Mi hermana gemela era golpeada diariamente por su esposo abusivo. Mi hermana y yo intercambiamos identidades e hicimos que su esposo se arrepintiera de sus actos.

Alquilamos un pequeño y soleado apartamento en Puebla, lejos de Ecatepec, lejos del hospital, lejos de cualquier olor a confinamiento. Compramos un buen colchón, toallas gruesas, una mesa de madera y una máquina de coser para Lidia. Yo construí una estantería. Sofía eligió macetas y plantó albahaca como si plantar algo verde fuera una promesa.

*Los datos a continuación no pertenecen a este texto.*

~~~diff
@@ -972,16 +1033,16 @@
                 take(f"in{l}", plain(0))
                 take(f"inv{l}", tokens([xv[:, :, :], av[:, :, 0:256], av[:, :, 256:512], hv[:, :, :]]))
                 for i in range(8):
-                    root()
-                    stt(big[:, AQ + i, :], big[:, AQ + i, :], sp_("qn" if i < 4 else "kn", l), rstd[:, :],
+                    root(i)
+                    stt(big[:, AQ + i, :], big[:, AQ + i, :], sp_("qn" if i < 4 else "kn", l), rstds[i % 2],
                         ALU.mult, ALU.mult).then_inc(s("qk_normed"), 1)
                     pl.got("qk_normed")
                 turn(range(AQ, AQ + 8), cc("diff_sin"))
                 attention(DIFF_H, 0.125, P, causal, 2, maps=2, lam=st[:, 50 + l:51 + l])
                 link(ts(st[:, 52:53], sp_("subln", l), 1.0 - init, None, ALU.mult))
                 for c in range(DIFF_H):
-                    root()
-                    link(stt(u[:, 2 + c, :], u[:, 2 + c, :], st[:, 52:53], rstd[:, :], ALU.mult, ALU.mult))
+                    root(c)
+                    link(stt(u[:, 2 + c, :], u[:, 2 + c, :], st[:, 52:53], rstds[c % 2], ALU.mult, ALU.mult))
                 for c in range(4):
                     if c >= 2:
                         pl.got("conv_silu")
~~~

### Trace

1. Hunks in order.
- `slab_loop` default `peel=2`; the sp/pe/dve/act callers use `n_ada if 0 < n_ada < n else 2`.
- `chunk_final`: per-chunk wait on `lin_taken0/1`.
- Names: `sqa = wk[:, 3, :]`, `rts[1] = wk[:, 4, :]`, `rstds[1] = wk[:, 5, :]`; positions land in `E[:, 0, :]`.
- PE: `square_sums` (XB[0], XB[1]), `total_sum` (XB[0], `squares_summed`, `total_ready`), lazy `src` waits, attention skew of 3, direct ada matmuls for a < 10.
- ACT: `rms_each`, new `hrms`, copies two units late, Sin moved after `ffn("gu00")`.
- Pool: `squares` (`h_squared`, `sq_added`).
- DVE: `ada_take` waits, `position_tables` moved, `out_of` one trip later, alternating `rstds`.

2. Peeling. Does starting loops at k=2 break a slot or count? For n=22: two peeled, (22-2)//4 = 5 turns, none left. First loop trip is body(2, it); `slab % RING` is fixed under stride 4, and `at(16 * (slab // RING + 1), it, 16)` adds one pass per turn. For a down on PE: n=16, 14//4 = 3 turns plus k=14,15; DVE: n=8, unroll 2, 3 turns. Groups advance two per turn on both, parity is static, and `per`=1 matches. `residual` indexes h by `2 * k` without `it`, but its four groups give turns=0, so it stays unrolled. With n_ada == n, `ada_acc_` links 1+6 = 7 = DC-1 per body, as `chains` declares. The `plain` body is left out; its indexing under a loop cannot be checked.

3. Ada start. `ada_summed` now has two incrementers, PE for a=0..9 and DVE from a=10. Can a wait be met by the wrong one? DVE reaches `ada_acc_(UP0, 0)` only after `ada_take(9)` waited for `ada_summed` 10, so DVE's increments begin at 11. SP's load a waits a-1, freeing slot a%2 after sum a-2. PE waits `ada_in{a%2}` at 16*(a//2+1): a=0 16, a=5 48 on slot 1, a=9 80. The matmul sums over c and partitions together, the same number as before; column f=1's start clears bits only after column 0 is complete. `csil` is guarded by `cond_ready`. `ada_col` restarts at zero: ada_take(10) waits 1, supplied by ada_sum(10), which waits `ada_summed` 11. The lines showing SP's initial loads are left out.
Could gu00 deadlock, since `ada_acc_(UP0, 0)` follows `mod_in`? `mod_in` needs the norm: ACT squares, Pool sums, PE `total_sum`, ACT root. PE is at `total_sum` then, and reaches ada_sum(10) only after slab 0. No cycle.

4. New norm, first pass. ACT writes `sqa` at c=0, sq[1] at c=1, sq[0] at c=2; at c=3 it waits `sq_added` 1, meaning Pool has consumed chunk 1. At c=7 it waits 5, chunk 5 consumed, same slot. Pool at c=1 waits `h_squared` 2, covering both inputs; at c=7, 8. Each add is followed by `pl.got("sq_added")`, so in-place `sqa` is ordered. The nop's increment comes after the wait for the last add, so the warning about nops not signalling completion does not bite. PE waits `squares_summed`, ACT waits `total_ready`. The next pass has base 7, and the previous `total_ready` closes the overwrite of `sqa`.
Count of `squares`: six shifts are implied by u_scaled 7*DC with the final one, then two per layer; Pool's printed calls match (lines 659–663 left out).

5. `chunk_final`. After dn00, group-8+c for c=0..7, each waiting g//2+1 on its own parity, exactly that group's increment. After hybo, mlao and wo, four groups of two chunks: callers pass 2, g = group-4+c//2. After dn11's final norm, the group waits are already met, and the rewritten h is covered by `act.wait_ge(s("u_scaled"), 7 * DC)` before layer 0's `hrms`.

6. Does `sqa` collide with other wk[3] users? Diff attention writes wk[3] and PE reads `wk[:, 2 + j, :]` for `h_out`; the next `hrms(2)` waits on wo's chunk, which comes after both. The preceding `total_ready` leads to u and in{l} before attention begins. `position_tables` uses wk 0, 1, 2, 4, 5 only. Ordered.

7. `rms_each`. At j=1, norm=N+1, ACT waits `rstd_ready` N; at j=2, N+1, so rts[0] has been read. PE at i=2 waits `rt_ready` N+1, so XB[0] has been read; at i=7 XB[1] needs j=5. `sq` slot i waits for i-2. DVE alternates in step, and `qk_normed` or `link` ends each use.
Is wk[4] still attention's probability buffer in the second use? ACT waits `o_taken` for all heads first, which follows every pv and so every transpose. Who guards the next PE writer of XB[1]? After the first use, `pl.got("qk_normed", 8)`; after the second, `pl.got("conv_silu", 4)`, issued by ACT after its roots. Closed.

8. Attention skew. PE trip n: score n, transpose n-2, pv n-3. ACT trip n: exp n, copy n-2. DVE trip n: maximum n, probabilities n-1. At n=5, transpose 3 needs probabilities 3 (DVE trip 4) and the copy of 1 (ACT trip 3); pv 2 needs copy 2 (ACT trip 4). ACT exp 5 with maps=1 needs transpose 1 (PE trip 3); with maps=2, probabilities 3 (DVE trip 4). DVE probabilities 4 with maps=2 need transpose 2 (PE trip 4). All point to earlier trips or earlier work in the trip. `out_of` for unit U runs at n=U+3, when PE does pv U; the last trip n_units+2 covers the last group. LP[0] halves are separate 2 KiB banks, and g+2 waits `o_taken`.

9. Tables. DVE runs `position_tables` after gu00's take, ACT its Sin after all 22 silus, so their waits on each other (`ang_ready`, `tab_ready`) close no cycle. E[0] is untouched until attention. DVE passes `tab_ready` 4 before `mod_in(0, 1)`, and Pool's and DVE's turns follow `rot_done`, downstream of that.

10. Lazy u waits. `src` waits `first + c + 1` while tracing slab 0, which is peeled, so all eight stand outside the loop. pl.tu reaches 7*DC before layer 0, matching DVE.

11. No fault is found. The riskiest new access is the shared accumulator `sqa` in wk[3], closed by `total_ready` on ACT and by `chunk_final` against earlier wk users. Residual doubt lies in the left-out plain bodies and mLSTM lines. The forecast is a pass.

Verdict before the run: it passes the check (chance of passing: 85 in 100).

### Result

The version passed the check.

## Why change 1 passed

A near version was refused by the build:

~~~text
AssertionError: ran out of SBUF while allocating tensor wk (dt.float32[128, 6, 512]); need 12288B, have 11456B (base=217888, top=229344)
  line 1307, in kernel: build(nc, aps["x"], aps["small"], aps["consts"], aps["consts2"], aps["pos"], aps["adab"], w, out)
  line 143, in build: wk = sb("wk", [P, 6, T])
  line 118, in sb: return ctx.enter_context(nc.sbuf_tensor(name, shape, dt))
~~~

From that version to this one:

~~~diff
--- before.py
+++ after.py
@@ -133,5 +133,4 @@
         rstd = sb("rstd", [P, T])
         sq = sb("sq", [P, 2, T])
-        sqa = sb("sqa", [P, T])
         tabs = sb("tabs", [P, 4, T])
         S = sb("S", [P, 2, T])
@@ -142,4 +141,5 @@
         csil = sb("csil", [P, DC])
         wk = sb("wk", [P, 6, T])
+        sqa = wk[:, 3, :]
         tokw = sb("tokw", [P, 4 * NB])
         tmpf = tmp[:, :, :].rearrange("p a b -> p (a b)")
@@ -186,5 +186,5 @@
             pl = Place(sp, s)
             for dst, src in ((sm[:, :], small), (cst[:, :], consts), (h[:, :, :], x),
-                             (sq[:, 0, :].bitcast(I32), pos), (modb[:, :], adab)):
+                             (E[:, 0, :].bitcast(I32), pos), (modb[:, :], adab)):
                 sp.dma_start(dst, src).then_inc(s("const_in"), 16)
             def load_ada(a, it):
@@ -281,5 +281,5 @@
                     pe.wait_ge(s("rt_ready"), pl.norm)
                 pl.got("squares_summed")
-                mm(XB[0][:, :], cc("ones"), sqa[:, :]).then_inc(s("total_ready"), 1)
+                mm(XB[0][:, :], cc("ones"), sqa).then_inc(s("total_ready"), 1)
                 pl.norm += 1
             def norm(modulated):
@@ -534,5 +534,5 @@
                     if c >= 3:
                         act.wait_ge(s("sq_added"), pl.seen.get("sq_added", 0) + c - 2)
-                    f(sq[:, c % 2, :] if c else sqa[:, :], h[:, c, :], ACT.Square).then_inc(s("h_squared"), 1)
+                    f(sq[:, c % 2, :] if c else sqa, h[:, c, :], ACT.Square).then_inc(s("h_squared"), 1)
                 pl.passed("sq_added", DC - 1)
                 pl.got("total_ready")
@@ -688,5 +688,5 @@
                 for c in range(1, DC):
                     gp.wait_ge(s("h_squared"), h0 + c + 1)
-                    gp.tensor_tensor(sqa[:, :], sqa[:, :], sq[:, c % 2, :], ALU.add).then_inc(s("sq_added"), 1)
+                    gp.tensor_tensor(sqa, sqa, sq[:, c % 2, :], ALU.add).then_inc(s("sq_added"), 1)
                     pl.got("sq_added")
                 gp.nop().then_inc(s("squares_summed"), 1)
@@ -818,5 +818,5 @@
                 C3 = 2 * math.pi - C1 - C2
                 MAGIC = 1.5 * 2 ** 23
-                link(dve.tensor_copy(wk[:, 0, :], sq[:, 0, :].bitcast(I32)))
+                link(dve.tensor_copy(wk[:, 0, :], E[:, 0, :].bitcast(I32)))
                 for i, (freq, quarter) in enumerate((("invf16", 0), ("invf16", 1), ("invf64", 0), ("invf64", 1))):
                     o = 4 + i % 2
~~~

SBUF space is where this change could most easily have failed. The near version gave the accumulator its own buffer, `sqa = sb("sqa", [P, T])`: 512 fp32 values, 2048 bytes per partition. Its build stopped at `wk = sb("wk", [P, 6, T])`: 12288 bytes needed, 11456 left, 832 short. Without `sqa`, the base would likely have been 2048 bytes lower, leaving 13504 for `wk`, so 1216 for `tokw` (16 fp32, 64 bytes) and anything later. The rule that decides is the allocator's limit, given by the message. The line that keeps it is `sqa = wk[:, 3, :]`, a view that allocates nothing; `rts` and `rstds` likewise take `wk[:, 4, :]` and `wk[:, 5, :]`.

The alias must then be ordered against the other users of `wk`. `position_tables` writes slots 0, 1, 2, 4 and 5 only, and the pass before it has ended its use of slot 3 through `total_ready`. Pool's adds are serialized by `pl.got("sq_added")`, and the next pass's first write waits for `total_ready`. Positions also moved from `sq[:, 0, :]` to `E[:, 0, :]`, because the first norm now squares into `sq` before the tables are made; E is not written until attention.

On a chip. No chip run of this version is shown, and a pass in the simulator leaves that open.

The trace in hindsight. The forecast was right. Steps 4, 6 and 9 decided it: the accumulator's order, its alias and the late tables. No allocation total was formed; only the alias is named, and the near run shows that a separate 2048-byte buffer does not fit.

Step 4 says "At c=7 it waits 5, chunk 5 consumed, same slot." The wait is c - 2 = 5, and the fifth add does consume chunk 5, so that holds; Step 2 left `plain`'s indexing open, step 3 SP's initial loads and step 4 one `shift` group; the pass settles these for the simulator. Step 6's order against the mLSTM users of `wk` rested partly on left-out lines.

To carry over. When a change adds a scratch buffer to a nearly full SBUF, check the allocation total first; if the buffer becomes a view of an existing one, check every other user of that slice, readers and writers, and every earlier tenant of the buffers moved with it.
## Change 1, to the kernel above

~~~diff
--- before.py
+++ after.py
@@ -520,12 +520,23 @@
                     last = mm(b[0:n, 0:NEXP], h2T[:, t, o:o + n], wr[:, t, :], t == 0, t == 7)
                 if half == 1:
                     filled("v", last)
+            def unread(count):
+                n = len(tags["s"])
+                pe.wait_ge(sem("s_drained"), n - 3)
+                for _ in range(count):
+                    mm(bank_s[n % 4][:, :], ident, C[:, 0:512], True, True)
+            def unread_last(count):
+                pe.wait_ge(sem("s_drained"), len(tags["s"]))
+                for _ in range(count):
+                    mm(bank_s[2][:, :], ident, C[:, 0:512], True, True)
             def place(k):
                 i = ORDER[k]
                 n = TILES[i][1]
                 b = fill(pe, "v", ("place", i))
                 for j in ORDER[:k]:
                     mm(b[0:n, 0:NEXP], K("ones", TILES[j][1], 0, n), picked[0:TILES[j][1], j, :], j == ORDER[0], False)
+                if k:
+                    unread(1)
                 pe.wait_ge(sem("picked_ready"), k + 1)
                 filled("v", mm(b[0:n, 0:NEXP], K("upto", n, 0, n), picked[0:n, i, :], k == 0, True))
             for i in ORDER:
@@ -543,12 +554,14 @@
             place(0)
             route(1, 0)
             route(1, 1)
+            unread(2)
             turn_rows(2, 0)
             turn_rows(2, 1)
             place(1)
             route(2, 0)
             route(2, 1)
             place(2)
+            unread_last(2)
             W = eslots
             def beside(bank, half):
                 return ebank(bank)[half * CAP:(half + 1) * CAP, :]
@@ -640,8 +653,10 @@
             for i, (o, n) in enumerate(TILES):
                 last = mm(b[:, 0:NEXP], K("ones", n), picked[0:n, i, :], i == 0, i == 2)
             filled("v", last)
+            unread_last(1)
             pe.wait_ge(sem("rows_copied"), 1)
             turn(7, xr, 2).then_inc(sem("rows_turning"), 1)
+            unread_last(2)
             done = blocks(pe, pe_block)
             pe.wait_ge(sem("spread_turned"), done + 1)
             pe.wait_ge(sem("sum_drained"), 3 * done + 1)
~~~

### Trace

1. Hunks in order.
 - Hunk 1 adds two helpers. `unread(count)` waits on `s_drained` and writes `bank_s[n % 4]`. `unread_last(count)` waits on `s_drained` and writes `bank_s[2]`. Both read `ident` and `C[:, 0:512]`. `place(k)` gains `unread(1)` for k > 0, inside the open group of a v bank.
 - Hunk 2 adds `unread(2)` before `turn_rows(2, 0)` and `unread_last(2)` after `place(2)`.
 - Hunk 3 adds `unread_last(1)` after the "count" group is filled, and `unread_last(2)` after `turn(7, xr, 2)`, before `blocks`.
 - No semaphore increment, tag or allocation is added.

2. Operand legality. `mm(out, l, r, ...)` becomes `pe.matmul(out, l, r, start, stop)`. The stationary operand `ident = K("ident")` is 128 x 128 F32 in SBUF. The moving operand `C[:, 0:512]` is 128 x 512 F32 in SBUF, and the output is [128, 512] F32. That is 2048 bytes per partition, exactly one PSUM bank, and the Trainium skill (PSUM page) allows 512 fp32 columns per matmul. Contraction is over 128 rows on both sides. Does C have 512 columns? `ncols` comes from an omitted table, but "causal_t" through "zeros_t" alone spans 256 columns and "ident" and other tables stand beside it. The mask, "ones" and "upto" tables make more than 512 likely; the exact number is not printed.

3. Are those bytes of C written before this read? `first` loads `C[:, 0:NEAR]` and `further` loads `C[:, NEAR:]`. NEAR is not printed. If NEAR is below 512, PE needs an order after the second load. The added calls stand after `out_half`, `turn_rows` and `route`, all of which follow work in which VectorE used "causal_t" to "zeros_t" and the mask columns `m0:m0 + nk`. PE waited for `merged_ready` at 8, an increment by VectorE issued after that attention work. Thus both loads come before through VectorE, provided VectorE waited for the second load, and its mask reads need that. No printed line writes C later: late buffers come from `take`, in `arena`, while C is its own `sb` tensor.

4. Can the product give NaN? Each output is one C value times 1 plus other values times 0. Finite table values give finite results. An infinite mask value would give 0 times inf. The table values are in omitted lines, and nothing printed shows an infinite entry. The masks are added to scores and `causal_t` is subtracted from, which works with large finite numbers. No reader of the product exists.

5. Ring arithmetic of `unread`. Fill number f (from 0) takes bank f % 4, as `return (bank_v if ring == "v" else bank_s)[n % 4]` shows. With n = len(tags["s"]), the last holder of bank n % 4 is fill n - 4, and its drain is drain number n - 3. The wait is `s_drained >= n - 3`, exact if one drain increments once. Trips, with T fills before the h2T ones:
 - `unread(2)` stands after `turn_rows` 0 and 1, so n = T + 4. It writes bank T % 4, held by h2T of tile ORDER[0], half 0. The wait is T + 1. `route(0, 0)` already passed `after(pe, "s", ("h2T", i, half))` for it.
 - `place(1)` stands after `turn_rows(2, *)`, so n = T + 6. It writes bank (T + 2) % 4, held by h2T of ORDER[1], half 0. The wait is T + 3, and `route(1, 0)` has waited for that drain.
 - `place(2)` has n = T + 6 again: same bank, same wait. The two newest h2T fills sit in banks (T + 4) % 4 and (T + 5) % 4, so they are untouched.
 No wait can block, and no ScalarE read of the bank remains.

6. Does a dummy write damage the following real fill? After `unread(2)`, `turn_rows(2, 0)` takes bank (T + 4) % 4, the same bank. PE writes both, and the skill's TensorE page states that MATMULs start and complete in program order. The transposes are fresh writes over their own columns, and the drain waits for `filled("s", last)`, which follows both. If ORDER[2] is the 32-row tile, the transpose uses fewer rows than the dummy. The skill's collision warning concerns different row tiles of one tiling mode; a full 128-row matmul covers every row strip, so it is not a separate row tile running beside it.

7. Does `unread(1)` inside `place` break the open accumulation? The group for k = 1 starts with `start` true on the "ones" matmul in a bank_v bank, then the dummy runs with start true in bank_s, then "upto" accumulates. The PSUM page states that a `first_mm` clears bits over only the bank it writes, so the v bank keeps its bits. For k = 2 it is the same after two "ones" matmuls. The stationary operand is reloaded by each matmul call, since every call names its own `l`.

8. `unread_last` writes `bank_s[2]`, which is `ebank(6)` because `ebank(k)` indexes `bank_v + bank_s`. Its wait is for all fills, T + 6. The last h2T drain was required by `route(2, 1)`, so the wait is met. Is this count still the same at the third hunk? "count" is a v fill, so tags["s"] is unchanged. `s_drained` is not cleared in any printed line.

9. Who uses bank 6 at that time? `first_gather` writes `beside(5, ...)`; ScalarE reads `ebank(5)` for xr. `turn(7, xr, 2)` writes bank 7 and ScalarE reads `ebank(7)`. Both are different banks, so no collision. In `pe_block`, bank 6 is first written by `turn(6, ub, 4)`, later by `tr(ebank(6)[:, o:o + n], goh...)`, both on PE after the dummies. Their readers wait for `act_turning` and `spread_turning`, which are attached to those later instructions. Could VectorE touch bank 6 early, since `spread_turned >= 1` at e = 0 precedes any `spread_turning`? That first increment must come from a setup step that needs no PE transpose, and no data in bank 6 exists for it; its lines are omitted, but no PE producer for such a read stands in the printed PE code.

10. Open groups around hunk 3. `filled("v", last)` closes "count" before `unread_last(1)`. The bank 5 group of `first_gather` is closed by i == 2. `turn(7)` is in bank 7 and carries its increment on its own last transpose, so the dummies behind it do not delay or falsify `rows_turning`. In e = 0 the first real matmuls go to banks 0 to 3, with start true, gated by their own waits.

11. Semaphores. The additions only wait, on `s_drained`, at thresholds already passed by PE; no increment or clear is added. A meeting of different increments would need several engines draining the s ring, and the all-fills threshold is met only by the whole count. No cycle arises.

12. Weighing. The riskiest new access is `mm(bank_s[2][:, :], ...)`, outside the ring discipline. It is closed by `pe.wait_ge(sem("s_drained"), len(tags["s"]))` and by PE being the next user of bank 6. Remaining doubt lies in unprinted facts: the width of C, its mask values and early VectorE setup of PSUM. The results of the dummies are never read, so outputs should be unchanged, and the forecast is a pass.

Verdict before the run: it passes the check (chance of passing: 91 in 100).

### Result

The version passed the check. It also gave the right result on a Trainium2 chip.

Lidia empezó a coser vestidos infantiles para una tienda del barrio. Al principio, le temblaban las manos. Después, dejaron de hacerlo. Continuó entrenando por las mañanas y leyendo por las tardes. La rabia no desapareció. Nunca desaparece del todo. Pero dejó de ser un fuego. Se convirtió en una brújula.

Sofía, que solía retraerse cada vez que alguien alzaba la voz, comenzó a reír con una risa clara, plena y espontánea. Esa risa llenó la casa como la luz que entra por una ventana abierta.

A veces, de madrugada, Lidia se despertaba sobresaltada y me encontraba sentada en el salón, leyendo.

—¿Ya se acabó? —preguntó.

—Ya se acabó —respondió.

Y lo creímos, porque al fin y al cabo era cierto.
Decían que estaba rota. Que sentía demasiado. Que era peligrosa. Quizás. Quizás sentir demasiado fue precisamente lo que nos salvó. Porque a veces la diferencia entre una mujer rota y una mujer libre es que alguien, por fin, se atreve a sentir la injusticia como si le quemara la piel.

Soy Nayeli Cárdenas. Pasé diez años encerrada porque el mundo temía mi furia.

Pero cuando mi hermana necesitó que alguien la defendiera, finalmente comprendí algo: no estaba loca por sentir tanto. Estaba viva.

Y esta vez, esa diferencia nos devolvió el futuro.